Pero, veamos porque ocurre esto. 

En Europa corrían los vientos del nacimiento de la educación agrícola, provocada por una de las grandes revoluciones, como dice Kautsky, y no era ni la Revolución Francesa, ni la Revolución Industrial, las que influyeron en forma directa; lo era en ese momento la revolución del conocimiento agropecuario, que fue superado de la enseñanza de generación en generación: de padres a hijos, y paso a ser institucionalizada en auténticos centros del saber.

De esta manera se combinaron en ese momento (22 de febrero de 1854) la corriente de pensamiento fisiocrático, de influencia francesa, y la revolución educativa que promovía Alemania.

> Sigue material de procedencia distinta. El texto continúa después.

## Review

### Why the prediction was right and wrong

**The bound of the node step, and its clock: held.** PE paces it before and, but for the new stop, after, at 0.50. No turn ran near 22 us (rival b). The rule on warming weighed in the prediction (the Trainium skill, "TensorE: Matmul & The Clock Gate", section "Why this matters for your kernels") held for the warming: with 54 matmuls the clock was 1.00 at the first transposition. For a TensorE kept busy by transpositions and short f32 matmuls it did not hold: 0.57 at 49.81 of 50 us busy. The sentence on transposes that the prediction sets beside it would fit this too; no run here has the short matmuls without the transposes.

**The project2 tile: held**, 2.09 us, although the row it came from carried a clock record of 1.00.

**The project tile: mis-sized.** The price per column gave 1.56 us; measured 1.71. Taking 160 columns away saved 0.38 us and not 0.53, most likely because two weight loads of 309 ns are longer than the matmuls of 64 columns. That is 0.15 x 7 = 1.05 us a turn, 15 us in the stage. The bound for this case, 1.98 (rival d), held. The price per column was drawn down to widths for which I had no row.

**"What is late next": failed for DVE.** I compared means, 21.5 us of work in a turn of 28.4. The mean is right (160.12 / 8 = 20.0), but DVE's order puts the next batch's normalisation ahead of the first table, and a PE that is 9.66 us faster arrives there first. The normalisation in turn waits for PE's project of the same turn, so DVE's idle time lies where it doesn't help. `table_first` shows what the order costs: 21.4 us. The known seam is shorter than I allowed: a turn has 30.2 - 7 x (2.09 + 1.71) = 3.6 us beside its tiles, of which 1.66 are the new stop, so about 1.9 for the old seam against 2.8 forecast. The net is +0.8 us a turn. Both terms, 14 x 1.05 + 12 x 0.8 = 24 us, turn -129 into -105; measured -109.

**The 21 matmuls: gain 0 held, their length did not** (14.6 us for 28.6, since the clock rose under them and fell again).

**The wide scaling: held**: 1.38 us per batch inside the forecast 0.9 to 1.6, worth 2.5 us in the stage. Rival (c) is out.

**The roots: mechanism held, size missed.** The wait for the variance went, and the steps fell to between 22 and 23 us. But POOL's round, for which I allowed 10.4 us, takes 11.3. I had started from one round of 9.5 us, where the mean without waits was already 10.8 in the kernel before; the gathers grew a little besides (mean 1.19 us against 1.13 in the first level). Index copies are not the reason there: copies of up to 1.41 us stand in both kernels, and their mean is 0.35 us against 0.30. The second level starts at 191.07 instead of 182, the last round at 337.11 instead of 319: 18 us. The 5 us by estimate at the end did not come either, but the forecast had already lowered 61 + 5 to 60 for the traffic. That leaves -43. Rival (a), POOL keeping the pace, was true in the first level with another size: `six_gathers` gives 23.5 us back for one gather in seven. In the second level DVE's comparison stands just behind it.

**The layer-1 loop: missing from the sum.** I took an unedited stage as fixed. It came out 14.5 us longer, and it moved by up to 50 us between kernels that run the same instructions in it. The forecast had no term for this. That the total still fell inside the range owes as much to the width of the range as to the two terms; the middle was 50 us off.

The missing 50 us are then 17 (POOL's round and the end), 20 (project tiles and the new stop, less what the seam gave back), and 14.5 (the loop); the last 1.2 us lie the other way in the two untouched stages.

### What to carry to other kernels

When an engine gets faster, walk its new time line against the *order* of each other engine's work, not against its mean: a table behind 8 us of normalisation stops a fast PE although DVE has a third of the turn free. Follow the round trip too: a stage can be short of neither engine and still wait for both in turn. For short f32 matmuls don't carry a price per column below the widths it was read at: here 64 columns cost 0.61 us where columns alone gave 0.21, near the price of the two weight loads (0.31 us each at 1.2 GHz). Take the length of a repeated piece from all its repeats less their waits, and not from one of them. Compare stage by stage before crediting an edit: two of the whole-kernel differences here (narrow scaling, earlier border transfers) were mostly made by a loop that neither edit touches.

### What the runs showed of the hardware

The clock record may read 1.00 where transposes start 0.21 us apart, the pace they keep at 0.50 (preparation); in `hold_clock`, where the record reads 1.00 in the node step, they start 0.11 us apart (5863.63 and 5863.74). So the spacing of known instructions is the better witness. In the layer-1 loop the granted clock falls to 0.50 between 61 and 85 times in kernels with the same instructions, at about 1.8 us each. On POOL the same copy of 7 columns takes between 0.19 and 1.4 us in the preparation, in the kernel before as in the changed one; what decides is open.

En Inglaterra todas las ciencias ya se habían colocado en la oferta educativa. Fue la educación agrícola la última en hacerlo.

Así se decía en Francia de la educación agrícola:

“Corresponde a François Quesnay y sus seguidores, los fisiócratas, desde la Francia de 1750, el auge a la profesión agronómica como la gran progenitora de la riqueza nacional; y la actividad agrícola como el gran equilibrio económico. El énfasis en la agricultura era despreciar el valor del comercio ya que no añadía ningún valor a lo que era creado por los granjeros. Así la agricultura y los agrónomos se colocan como el punto cardinal de la visión alimentaria mundial de la gran revolución industrial”.

Así se decía en Alemania de la educación agrícola:

“Por su parte Carl Kautsky nos reseña que: “Thaer, que estudió la agricultura perfeccionada en Inglaterra a fines del siglo pasado y principios de éste, procurando darle un fundamento científico e introducirla en Alemania, fue el primero en reconocer la necesidad de institutos especiales para enseñanza agronómica.

En 1798, en su obra Einleitung zur Kenntniss der Englischen Landwirthschaft, propagaba la «idea de la fundación de un instituto agronómico», fundando pocos años después los primeros de esta clase (en Celle, en 1802, y en Móglin, en 1804), cuyo número aumentó en pocos decenios, figurando en primer lugar, el de Hohenheim en Wurtlemberg, en 1818”. 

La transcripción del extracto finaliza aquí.